> Assignment
Your answer is the lines below, exactly, from the one that contains "- TensorE, n=0" through the one that contains "size hardly moves.", both included.

Data extracted from a collection
-------------------------

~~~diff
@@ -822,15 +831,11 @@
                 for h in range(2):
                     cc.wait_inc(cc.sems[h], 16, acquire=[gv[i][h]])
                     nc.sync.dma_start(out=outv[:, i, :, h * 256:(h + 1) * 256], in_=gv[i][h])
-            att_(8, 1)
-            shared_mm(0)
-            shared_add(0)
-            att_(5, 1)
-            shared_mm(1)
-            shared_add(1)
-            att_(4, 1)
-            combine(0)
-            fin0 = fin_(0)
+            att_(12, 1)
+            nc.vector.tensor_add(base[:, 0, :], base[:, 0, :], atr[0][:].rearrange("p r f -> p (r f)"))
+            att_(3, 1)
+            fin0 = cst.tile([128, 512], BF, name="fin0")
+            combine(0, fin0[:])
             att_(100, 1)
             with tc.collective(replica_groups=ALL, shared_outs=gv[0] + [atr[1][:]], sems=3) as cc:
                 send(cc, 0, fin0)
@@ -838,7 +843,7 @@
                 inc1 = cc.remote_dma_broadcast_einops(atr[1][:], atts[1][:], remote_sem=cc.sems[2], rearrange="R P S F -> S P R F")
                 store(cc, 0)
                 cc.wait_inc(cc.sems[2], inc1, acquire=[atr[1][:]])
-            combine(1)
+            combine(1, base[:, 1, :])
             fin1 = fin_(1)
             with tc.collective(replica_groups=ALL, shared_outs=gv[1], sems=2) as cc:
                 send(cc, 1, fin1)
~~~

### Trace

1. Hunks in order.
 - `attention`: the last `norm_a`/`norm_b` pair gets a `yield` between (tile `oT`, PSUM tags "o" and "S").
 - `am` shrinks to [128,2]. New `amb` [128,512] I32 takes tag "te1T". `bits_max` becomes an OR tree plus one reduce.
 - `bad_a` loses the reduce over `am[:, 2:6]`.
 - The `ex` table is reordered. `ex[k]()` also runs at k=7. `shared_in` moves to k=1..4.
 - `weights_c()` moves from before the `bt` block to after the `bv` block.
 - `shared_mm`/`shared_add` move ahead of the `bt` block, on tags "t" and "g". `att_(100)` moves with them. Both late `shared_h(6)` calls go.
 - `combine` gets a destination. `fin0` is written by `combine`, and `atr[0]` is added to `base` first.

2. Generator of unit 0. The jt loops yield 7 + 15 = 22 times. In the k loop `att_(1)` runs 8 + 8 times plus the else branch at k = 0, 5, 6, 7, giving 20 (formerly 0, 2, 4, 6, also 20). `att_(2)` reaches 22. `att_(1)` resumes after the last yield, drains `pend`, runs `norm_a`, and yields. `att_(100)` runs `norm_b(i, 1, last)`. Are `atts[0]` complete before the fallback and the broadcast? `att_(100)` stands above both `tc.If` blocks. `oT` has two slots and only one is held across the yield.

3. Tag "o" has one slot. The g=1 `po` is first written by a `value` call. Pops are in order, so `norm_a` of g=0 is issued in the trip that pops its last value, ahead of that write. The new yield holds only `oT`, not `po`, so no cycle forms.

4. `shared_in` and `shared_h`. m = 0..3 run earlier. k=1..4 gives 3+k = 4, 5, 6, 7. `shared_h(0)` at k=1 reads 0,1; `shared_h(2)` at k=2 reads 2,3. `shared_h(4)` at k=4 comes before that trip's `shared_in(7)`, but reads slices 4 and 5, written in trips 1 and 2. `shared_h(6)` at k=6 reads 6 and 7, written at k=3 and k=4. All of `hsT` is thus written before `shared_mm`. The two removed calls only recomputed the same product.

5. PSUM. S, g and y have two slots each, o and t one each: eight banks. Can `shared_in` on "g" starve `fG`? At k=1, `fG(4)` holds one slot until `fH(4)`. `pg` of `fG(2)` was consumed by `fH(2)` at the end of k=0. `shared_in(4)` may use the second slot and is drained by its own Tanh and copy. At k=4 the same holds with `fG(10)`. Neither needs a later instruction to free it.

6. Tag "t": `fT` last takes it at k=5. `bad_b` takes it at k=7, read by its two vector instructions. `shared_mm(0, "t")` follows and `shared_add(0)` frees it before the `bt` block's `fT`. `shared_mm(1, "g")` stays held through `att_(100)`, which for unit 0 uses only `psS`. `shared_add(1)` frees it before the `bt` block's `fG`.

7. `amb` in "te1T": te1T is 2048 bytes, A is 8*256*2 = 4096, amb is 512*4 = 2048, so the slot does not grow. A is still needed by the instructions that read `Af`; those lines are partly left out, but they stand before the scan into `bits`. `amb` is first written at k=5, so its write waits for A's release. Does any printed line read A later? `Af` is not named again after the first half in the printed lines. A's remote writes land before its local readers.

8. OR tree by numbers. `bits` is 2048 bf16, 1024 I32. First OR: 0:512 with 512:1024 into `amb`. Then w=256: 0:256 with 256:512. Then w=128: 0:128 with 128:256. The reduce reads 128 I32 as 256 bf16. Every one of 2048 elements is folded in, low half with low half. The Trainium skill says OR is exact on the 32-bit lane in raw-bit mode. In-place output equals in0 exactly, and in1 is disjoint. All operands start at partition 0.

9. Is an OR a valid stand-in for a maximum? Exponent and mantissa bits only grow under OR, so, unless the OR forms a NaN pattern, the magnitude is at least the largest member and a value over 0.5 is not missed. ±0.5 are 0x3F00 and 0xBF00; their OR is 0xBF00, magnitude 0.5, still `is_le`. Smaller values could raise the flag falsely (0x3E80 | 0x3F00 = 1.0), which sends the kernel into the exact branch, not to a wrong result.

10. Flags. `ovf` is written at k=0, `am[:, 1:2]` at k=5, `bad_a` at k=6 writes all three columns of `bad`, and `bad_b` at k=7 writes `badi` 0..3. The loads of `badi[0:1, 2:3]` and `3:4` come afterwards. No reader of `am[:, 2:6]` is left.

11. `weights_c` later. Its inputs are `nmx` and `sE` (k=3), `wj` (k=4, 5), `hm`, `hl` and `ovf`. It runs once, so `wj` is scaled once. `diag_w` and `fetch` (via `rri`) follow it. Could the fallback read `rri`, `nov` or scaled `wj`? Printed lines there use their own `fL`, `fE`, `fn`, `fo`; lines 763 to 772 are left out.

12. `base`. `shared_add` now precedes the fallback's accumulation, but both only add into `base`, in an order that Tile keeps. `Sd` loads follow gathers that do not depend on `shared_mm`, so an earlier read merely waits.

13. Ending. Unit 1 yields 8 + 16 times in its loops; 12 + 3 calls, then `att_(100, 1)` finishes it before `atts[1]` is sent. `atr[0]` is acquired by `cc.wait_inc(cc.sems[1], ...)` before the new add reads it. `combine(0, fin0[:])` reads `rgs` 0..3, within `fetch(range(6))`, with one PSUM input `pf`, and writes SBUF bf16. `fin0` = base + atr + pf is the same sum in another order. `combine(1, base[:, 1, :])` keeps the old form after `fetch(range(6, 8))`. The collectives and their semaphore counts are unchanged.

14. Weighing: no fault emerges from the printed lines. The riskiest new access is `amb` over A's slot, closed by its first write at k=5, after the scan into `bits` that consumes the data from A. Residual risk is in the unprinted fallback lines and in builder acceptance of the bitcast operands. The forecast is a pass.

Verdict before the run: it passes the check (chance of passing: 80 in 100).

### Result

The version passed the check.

-------------------------

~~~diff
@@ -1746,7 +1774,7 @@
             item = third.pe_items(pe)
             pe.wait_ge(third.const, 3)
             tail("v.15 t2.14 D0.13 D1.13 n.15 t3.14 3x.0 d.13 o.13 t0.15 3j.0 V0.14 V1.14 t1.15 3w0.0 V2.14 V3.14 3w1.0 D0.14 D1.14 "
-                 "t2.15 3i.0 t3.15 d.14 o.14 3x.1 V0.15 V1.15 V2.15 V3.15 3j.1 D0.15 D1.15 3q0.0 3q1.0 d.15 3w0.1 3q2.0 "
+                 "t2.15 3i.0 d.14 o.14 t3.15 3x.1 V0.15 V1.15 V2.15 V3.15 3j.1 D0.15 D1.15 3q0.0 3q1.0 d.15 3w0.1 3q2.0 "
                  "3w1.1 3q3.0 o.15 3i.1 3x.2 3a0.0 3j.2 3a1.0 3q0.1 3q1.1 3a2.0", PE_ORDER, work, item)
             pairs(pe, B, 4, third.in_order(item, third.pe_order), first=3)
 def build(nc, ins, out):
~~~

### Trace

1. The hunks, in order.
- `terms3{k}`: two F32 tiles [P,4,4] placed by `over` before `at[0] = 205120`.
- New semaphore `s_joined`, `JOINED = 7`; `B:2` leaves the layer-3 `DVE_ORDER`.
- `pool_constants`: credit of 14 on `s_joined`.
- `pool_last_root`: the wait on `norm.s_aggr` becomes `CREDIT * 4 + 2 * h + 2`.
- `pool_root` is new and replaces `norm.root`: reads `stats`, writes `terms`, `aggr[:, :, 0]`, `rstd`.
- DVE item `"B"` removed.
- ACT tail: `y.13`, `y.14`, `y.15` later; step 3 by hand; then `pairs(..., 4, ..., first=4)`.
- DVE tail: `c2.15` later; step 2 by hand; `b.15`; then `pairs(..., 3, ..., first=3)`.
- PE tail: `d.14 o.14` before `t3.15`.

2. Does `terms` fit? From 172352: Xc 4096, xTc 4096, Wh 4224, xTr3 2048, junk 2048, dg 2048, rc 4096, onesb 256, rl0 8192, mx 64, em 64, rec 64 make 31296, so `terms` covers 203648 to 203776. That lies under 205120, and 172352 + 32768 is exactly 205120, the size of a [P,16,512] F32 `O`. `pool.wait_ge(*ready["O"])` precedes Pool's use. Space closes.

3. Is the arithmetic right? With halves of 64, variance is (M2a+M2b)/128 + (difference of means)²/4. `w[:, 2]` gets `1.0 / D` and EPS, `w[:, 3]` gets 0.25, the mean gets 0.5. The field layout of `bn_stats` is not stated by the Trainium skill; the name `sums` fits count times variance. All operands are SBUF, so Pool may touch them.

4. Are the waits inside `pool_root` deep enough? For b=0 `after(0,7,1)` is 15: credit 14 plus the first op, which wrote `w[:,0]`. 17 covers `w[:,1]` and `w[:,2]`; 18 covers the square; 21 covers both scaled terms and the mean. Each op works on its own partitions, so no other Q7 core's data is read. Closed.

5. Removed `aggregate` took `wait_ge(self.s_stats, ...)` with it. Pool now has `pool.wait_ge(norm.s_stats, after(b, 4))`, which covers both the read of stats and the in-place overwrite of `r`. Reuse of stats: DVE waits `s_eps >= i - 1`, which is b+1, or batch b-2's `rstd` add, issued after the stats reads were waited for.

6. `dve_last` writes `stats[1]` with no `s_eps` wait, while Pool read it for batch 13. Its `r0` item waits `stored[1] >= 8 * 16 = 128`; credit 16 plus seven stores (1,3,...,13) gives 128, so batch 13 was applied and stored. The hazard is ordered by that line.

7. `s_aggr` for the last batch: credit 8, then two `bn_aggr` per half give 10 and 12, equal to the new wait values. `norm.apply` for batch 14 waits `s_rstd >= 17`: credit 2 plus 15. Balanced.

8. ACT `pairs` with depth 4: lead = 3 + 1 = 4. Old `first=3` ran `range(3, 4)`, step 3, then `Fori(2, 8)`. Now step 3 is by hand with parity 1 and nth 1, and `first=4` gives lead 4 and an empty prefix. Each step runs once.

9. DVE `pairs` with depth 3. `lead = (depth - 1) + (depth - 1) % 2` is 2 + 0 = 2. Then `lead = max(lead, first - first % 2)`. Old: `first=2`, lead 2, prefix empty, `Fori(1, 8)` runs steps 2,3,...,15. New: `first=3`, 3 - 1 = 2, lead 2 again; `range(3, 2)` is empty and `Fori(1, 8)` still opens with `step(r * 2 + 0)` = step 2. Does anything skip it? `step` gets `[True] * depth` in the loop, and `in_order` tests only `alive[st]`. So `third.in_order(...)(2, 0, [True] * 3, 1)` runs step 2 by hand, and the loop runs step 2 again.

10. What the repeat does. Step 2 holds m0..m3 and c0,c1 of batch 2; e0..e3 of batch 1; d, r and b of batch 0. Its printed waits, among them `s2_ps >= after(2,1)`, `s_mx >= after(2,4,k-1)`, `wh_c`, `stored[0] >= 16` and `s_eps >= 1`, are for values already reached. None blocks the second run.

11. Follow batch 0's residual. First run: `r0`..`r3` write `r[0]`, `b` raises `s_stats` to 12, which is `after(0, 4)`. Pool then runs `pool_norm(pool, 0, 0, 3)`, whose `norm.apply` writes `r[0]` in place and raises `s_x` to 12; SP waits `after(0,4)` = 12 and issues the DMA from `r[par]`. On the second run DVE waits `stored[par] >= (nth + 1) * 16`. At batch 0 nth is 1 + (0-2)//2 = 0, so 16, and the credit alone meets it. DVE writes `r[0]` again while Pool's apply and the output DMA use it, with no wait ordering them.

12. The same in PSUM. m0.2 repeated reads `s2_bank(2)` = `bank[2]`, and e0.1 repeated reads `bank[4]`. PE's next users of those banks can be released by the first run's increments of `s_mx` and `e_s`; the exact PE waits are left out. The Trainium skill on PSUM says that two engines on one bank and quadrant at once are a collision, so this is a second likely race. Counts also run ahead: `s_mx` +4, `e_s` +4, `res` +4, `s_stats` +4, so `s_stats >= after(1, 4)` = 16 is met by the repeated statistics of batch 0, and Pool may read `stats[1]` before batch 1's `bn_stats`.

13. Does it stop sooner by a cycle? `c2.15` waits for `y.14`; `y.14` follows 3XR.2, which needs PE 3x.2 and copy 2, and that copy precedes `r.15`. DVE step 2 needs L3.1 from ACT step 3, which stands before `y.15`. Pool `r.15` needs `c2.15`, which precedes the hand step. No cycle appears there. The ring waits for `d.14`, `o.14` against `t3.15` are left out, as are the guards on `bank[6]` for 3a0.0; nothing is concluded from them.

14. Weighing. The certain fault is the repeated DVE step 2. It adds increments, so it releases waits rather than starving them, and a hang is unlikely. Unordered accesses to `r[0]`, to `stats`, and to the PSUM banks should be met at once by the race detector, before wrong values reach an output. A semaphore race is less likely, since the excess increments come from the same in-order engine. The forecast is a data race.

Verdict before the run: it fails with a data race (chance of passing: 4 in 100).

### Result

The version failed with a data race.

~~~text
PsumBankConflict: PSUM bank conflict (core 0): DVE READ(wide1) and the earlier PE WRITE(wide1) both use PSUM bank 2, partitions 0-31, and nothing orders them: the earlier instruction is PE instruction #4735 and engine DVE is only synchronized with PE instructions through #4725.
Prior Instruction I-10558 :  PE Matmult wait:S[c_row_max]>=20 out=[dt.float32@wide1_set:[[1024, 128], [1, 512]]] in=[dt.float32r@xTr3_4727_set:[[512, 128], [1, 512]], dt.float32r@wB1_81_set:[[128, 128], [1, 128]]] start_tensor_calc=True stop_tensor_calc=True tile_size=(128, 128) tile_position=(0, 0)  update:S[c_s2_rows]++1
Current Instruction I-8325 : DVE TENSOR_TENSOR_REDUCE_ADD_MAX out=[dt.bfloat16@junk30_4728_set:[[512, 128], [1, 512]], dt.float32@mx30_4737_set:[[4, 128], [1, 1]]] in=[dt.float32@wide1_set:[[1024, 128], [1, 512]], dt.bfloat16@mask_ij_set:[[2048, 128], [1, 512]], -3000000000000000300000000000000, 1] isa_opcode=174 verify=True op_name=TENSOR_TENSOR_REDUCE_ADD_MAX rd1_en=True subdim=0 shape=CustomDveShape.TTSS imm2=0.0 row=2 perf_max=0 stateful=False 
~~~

-------------------------

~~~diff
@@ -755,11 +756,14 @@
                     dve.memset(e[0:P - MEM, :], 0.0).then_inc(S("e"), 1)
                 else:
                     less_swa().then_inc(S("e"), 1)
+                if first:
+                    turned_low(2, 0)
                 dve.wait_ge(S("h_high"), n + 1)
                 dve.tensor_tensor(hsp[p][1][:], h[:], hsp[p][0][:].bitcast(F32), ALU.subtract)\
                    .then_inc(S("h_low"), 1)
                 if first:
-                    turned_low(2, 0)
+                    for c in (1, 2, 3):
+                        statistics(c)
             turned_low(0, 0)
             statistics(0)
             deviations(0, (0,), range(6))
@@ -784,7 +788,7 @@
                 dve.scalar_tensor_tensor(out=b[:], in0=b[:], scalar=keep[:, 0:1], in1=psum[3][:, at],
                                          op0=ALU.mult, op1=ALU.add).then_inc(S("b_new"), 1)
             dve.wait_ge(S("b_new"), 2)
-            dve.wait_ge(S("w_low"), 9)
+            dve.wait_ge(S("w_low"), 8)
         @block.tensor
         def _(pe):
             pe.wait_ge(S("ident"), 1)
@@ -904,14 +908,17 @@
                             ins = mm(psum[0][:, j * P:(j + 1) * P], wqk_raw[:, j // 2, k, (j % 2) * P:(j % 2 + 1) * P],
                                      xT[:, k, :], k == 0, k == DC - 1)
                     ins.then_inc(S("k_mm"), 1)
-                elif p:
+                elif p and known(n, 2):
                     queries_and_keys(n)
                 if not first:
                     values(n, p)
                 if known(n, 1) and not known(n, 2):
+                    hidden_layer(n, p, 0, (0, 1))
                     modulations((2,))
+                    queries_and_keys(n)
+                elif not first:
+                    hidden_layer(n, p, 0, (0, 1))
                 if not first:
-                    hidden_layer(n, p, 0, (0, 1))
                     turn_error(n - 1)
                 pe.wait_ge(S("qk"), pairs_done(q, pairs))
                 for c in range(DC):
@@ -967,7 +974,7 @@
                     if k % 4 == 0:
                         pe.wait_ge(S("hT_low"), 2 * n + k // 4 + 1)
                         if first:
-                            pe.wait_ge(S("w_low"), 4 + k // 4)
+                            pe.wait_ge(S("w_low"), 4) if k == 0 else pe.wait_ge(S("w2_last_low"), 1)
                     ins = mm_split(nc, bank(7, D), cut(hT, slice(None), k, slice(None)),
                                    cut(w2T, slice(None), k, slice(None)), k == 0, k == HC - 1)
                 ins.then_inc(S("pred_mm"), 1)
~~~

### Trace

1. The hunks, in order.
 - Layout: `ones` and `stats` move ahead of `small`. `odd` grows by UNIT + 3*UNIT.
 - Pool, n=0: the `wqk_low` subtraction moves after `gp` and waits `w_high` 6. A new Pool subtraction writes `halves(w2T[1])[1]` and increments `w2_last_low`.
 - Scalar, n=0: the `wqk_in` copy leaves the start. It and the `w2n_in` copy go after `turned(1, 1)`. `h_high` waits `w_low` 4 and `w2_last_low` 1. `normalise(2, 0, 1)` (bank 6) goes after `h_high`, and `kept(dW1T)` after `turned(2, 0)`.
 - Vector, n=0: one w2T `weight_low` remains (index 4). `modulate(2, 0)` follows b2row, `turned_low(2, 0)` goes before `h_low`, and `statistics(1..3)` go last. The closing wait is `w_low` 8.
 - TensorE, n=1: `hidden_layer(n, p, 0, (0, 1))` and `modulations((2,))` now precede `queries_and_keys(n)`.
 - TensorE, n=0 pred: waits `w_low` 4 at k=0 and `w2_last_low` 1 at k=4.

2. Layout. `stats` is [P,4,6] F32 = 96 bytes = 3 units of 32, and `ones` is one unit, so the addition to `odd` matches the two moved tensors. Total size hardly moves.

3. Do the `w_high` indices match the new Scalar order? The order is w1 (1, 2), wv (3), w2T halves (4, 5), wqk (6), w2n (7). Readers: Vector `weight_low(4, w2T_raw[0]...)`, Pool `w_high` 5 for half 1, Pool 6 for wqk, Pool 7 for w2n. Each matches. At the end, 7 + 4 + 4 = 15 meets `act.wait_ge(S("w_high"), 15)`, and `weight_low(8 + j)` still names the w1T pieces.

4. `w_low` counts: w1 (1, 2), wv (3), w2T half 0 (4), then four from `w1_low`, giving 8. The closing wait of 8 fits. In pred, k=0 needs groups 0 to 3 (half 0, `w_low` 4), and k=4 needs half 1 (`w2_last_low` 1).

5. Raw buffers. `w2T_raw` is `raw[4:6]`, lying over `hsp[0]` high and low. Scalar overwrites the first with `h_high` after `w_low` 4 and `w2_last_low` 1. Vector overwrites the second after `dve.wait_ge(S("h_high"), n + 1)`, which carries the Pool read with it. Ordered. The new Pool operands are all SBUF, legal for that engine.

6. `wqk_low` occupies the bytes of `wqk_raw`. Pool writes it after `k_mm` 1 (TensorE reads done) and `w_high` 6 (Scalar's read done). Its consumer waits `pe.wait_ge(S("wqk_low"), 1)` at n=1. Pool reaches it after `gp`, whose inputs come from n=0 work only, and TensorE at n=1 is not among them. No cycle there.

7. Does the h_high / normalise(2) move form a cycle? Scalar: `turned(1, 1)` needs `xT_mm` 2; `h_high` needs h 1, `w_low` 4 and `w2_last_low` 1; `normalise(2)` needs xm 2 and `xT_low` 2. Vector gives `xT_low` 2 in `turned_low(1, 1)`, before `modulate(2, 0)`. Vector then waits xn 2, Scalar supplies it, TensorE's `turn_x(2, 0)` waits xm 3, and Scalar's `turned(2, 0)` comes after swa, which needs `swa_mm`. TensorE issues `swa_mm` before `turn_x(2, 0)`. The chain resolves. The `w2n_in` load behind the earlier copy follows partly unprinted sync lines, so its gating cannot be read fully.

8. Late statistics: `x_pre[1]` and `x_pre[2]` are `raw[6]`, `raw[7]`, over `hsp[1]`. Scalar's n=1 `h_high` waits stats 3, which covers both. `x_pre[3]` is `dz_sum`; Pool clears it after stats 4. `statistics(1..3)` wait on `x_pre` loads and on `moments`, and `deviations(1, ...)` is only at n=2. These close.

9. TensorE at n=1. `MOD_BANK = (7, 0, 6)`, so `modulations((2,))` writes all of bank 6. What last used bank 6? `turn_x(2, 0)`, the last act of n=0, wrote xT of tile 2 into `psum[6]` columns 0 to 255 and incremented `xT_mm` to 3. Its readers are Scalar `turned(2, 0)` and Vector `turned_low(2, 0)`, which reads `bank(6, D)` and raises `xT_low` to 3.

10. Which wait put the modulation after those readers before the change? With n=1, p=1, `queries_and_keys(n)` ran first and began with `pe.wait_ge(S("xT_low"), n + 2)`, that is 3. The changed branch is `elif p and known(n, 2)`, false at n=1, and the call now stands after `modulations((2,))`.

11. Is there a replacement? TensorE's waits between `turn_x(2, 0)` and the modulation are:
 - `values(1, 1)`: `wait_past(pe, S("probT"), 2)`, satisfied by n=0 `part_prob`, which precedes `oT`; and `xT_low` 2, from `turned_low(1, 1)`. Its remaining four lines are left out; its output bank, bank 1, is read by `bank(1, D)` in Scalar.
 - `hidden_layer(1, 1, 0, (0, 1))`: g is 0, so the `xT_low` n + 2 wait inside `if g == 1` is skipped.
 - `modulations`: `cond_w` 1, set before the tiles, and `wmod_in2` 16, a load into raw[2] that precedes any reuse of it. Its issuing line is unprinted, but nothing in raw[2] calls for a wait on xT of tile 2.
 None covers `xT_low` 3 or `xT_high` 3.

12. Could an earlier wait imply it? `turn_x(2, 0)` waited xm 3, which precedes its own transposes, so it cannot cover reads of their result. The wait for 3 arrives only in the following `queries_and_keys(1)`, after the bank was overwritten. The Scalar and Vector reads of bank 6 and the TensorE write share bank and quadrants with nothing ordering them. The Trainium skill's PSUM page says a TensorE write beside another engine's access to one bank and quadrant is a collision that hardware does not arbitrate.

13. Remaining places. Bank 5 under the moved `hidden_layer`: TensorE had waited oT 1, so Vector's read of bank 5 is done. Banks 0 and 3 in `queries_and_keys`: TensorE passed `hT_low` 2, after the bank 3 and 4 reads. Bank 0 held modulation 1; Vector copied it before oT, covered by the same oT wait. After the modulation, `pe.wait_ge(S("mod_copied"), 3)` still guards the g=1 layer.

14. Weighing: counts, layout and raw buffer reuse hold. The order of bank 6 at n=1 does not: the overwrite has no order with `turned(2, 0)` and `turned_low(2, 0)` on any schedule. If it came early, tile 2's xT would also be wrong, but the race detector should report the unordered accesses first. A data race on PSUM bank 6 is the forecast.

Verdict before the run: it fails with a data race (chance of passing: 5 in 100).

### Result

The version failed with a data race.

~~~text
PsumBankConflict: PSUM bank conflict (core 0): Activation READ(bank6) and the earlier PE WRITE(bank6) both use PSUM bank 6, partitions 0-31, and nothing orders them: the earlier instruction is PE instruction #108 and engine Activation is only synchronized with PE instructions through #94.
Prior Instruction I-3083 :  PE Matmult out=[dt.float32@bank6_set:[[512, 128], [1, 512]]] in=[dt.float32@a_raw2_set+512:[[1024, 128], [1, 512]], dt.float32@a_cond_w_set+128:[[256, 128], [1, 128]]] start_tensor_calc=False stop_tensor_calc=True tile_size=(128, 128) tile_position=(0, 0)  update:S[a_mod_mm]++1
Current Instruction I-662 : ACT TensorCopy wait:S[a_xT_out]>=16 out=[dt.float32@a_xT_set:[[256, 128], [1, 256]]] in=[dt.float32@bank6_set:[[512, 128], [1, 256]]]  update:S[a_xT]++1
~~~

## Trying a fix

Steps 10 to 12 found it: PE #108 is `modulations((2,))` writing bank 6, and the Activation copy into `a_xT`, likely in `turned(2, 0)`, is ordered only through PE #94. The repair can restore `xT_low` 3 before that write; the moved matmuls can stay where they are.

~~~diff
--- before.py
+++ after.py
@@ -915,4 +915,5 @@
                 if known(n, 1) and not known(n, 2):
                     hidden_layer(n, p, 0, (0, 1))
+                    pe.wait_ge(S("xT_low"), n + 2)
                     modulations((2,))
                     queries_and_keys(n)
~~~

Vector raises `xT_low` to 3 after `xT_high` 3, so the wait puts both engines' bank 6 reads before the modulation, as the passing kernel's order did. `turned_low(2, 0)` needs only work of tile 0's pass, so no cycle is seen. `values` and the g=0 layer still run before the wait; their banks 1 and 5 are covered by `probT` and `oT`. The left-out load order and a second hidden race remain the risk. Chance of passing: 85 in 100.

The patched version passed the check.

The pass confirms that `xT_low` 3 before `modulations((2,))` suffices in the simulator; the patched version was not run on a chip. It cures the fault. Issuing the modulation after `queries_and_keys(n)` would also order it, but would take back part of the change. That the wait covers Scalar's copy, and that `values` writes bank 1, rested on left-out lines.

-------------------------

> Result below
 - TensorE, n=0 pred: waits `w_low` 4 at k=0 and `w2_last_low` 1 at k=4.

2. Layout. `stats` is [P,4,6] F32 = 96 bytes = 3 units of 32, and `ones` is one unit, so the addition to `odd` matches the two moved tensors. Total size hardly moves.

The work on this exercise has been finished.